Head of School Blog

Distance Learning: Week 1 Reflections

 

Aloha kākou,

On a recent walk along the lava fields at Kīlauea Volcano National Park, one could see the supple sprigs of indigenous fern sprouting among the craggy crevices of inhospitable ʻaʻā.  “First growth”, the first visible sign of life following a devastating eruption, gives rise to the hope that a verdant ecosystem will soon rise from a landscape of despair. Itʻs with the same tentativeness that I first returned to campus following Spring Break, and with equal wonderment and hope that I left to go home, renewed by all that I encountered that day.

Not knowing what to expect, I was thrilled to find a number of teachers and staff working on campus--happy to interact with other human beings albeit with appropriate social distance.
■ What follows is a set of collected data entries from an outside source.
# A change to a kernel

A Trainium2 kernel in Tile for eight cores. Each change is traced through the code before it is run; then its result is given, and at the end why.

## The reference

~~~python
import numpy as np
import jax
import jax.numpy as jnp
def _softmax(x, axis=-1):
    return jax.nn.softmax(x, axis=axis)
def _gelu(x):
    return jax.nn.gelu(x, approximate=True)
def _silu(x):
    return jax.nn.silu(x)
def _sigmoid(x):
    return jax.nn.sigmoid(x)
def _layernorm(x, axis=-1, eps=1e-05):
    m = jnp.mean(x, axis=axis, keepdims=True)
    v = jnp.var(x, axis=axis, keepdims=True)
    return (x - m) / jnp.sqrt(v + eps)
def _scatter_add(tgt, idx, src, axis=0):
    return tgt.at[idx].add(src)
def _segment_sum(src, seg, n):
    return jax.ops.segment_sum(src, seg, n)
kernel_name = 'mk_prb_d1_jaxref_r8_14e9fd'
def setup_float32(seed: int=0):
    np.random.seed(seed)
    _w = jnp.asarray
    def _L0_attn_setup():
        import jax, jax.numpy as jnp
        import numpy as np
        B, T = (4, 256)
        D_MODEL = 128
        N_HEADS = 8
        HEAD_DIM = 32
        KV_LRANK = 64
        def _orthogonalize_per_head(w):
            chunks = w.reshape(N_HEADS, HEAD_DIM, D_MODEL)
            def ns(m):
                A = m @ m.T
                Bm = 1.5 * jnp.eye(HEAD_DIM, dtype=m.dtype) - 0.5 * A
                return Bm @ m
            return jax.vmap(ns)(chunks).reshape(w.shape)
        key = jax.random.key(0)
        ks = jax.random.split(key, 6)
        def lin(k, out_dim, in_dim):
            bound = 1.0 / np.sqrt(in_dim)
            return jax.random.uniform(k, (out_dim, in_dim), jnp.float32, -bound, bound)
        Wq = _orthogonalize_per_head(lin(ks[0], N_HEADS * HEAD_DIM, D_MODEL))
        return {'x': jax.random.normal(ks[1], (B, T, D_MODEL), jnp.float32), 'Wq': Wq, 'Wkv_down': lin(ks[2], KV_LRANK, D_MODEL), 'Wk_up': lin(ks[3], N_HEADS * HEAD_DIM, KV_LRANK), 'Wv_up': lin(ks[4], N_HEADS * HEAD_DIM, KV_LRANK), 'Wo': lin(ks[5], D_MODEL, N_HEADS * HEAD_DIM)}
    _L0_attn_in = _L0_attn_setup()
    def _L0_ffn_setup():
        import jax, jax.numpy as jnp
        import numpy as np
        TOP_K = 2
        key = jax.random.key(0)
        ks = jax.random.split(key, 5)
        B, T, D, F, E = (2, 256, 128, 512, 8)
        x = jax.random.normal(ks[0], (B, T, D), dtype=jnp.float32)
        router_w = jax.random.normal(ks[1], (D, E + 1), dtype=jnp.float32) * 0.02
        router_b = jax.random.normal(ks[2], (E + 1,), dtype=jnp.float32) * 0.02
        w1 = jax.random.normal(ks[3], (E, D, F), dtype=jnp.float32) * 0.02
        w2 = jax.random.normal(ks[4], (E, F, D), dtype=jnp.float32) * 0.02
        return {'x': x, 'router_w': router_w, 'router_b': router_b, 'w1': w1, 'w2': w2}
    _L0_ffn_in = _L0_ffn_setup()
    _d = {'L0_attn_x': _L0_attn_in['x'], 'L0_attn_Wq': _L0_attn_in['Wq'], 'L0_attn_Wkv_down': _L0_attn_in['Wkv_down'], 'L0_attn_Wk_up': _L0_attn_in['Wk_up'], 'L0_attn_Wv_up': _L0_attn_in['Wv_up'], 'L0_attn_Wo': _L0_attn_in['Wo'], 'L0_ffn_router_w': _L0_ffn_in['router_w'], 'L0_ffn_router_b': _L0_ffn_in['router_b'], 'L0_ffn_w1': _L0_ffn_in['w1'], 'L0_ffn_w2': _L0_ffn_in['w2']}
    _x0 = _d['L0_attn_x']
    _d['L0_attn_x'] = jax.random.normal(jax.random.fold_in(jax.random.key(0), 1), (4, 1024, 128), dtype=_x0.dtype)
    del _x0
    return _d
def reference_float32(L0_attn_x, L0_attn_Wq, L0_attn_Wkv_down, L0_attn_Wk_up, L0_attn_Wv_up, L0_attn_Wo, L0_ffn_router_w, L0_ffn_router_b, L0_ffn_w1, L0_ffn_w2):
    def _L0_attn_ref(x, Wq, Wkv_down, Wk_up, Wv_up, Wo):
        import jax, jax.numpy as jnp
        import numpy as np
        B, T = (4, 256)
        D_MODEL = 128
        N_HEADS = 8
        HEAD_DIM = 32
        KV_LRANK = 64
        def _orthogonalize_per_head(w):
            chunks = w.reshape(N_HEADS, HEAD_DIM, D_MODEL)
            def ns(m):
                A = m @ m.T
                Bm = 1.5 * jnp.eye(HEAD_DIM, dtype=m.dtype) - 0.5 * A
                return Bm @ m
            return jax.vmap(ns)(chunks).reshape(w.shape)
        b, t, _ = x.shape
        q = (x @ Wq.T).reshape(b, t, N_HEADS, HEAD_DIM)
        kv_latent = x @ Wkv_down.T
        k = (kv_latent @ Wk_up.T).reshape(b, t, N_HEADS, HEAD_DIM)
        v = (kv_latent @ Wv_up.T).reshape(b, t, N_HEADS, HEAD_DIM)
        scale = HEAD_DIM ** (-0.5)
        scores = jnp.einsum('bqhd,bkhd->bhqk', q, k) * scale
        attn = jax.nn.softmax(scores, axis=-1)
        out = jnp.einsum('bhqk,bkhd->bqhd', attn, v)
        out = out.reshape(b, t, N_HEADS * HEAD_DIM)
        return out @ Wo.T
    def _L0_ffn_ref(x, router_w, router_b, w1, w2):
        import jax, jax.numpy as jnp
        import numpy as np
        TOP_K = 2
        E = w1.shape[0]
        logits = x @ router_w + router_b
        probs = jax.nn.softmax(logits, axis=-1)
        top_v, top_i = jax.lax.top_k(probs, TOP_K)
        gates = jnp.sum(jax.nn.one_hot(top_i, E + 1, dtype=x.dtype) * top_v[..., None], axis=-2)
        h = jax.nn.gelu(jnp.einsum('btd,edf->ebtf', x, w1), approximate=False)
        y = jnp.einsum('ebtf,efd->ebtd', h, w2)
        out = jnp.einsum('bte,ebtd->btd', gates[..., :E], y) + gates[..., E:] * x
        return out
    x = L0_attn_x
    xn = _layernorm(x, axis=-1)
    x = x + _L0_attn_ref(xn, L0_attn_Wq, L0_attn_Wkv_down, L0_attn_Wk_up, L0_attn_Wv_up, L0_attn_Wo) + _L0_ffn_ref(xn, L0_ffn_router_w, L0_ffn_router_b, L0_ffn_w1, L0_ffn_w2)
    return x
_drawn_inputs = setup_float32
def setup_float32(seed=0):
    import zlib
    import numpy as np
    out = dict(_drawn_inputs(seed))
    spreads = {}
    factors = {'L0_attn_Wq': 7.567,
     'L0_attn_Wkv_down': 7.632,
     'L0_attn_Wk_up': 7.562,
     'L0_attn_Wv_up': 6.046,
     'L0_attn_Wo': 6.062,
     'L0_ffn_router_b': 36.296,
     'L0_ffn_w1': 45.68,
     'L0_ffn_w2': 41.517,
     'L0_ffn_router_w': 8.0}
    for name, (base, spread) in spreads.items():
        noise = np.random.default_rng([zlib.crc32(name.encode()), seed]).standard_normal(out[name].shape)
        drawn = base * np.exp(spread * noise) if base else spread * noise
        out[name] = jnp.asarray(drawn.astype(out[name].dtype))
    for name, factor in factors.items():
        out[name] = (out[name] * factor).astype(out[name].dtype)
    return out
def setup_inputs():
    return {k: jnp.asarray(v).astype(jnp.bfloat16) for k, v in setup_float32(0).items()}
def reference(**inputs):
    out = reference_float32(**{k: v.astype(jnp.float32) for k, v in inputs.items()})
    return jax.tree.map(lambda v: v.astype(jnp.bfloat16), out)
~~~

I witnessed teachers interacting online with families: conversing about math, an inquiry on epidemics, and soliciting valuable feedback.  Our teachers shared with me all of the lessons they had prepared for Week 1, as well as the great feedback their students and families were providing.  

One teacher shared that this new medium for interaction had challenged him to think differently about engaging students--both virtually and once they return to campus.  Another remarked on the irony of producing videos that featured a capella singing when she chose a career in teaching in part because she was neither a singer nor an actor.  Another shared her appreciation for the tech support and interdepartmental collaboration to develop new ways of engaging students in learning.  Early signs indicate that our teachers have met the challenge of a foray into this new world of distance learning and are prepared to stretch themselves as learners in order to continue to adapt to the new learning paradigm and ecosystem as we go forward.

In addition, Facebook, Instagram and Twitter were alight with examples of distance learning done well and comments affirming our philosophy and hybridized framework for distance learning:

  • Preschoolers eager to begin Circle Time with their teacher
  • Lower schoolers excited to blast through the days lessons
  • Middle schoolers happy to flaunt every school rule while learning remotely--learning the importance of social norms in a virtual community
  • A tongue-in-cheek posting of a high schooler in his preferred distance learning mode, eyes closed, lying prostrate on his bed with his laptop open.  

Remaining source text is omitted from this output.